The art (for it is an art) of pruning and keeping shrubs in neat shape is yet to be learned by most of the ruralists of the country. We have known of cases of people so stupidly ignorant that they pruned spiraea, deutzia, dwarf almond, before the spring growth commences, and then wondered why they never got a blossom. They had not yet learned, or at least observed, that the blossoms are borne almost entirely upon the last year's wood before the coming of the leaves. The best way of growing shrubs now-a-days is in groups or well planted masses, thus giving a mutual protection, and effective display. But, as The Country Gentleman observes:

When they are grown as isolated plants in front door-yards, it is necessary to make them hold their heads up, and look trim and tidy. Every day wo see examples of such bushes tied up in compact bunches, with a stake to secure greater uprightness; but towards April it is common to see stake and all dangling helplessly over. Then they are straightened by re-setting the stake, and by cropping the disheveled tops by barber-ous pruning shears or knife.

This treatment is senseless. It directly defeats the main object, which we suppose to be the securing of a plant of neat figure, robed in luxuriant leaves, and brightened with well-expanded flowers. For it is obvious that not one of these crowded shoots can open its leaves to the light, and as they were similarly suffocated last summer, they have nothing laid up - no means or substance from which to produce good flowers this year, even if there were room to display them. Next summer they will, of course, be barren too, if the leaves are given no room to turn.

But the bush will do something, so long as it has roots safe and sound, and as it can do nothing else well, it will go back to the primitive course of throwing up fresh sprouts from the ground, thus adding to and aggravating the crowded condition above.

The right treatment in such a case is to use a strong, narrow knife, or saw, or sharp pointed pruning shears, such as French gardeners use, or a suitable chisel and mallet, and cut out all the old exhausted shoots, and all the young ones that are weak or unripe, close at the surface wherever possible, or beneath it, for neatness sake, leaving only those which have been first selected as the best and the best placed. Separate these by tying or spreading, using a light hoop, if necessary, to secure a well-balanced and evenly distributed figure, with full room around each shoot for its flowering branchlets and leaves, and full access of light and free air throughout. If a stake seems needful, it will not look amiss, provided it is set erect and centrally, even although it may be thick and tall. In that position it may be even taller than the shoots. The shoots left to bloom should not be shortened further than to make ill-turned, unsymmetrical branchlets, or slender ones incapable of bloom.
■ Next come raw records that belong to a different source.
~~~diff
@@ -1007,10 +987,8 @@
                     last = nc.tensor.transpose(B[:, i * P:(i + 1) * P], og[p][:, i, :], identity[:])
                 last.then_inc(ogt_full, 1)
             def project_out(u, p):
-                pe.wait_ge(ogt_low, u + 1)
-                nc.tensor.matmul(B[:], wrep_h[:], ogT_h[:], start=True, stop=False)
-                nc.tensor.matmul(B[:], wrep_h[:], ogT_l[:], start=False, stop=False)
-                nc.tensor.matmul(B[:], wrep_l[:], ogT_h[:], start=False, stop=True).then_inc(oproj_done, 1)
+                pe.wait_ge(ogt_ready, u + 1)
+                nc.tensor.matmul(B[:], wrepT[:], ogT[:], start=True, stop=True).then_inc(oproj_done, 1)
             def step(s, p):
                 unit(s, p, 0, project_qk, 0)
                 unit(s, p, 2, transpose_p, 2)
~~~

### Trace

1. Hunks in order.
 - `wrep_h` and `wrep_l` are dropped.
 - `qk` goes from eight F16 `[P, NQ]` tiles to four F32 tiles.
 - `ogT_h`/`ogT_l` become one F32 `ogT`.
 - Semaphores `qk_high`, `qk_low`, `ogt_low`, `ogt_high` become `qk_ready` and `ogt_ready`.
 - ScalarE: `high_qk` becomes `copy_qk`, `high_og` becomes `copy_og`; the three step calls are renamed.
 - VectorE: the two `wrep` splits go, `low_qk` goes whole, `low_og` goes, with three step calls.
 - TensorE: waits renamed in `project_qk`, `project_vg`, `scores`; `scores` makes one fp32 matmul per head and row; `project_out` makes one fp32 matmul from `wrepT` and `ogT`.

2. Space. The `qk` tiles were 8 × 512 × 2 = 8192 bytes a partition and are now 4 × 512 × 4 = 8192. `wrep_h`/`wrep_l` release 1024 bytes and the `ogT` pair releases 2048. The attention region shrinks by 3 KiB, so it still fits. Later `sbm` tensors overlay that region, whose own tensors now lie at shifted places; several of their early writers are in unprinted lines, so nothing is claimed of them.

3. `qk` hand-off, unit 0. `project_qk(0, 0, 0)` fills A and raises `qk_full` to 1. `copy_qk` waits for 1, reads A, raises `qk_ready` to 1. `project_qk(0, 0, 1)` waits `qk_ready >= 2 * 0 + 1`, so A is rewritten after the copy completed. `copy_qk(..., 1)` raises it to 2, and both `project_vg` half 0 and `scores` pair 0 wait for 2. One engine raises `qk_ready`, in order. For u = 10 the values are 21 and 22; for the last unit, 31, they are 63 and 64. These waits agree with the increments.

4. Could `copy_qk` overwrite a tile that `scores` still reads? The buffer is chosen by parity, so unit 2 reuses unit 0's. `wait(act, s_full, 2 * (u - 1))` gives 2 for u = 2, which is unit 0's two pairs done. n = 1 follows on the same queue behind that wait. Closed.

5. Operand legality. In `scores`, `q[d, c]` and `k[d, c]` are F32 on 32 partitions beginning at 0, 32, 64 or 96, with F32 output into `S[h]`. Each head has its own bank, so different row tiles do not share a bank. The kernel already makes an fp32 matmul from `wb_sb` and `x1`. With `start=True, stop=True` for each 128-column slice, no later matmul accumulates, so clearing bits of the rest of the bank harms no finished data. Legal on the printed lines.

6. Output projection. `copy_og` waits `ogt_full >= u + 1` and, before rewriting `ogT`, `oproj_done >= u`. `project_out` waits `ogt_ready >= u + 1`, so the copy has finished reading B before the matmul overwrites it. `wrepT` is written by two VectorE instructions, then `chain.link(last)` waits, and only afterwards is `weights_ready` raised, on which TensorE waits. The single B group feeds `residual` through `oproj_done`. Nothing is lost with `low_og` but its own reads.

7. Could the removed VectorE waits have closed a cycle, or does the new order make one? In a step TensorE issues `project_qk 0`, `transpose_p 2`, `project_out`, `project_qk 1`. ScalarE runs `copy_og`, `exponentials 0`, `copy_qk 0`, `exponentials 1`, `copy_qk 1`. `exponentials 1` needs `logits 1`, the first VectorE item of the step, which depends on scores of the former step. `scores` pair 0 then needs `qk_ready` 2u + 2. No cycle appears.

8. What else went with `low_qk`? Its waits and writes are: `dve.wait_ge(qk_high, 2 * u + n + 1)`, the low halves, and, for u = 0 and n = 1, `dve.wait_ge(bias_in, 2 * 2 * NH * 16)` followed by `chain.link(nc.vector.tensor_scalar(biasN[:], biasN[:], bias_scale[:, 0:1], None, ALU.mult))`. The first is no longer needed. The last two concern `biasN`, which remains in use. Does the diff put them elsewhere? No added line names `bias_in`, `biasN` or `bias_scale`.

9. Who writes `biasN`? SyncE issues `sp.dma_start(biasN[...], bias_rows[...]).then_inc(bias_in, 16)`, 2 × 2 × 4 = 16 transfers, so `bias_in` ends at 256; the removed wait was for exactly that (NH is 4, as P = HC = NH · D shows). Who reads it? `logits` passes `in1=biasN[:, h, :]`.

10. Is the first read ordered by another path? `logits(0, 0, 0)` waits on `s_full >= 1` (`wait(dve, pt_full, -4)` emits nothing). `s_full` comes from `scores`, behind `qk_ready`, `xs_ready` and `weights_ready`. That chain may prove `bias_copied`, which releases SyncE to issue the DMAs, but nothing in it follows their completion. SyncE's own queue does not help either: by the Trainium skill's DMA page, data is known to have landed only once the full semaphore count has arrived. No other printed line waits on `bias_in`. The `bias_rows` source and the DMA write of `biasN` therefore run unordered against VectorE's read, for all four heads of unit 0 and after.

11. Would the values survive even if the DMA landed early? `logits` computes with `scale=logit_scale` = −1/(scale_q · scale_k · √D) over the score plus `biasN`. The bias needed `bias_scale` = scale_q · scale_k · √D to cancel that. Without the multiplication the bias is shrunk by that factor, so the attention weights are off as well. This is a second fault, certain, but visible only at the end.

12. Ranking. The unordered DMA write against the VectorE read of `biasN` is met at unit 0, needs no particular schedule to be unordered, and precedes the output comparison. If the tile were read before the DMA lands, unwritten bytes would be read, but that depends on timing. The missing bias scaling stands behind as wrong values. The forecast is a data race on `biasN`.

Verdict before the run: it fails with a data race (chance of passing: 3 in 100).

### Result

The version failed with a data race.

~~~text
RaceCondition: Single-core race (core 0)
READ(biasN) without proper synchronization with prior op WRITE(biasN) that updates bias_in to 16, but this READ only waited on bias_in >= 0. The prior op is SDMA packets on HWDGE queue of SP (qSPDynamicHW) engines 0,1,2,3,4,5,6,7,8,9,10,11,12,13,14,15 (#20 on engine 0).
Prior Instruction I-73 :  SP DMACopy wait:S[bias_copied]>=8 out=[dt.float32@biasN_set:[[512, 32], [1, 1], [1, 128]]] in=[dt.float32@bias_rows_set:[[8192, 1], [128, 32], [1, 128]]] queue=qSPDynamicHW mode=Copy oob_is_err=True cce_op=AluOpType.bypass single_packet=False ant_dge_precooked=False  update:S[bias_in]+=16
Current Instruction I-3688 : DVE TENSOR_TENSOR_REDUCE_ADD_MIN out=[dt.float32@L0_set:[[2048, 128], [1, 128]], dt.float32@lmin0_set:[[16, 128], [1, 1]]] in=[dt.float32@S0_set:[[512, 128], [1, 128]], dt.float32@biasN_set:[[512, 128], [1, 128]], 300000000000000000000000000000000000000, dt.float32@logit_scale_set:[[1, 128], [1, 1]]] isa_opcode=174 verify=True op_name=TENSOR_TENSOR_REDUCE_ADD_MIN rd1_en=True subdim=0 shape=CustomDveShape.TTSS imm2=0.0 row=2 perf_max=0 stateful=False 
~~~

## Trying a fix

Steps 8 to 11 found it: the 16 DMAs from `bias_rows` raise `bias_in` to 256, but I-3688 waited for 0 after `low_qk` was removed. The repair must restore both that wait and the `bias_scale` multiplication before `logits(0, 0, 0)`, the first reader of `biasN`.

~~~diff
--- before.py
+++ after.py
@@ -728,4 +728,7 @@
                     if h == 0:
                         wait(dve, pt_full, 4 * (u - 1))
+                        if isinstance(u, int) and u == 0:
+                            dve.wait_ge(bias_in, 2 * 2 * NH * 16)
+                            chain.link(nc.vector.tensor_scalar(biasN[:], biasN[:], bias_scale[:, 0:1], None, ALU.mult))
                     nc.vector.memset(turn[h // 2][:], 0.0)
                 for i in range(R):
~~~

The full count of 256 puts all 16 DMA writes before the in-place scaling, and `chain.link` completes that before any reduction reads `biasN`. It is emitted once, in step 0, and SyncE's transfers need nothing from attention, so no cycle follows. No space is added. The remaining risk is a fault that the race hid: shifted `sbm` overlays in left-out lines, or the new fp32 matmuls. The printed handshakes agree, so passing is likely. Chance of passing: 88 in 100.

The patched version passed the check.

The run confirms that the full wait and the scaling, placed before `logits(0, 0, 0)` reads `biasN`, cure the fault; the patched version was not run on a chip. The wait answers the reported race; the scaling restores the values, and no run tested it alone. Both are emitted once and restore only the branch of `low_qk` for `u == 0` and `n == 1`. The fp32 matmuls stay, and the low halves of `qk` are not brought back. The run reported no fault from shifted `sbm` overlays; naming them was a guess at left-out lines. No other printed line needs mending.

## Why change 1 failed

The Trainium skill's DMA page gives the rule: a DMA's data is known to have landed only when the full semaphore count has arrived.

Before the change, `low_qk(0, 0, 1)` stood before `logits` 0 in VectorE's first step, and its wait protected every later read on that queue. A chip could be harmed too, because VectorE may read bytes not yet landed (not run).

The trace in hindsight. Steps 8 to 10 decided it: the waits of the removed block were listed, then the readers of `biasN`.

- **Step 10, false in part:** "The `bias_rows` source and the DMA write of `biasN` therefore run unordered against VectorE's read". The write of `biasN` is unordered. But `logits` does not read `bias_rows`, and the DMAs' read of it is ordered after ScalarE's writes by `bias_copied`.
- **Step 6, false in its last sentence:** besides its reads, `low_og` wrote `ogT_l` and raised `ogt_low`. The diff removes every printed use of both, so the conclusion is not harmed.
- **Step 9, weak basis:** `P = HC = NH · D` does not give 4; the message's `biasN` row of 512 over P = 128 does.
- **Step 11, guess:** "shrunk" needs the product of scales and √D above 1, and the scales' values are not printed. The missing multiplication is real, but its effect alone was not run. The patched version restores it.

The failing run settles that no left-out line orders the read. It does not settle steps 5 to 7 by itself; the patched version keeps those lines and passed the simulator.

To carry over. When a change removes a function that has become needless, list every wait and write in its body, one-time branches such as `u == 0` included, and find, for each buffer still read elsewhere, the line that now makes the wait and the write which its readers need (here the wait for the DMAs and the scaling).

If this care is supplemented by a trifling attention, in May or June, to pinch out the sprouts that will appear numerously then, leaving only the suitably placed few that are wanted to fill vacancies, or to renew good blooming canes, according to the nature of the plant, the fullest rewards of successful training will be attained. Some plants make a rank growth from the tops in August or September, and in their case a pinching of the ends of wild or wanton shoots is advisable.

Climbing roses, raspberries, currants, gooseberries, etc., class under the above rule of treatment.

When shrubs are grouped in masses they are not tied up in any formal figure. Pendant branchlets or low growing sorts placed in front of erect ones hide the stems, and present to the sight only leaves and flowers, as in natural boscage.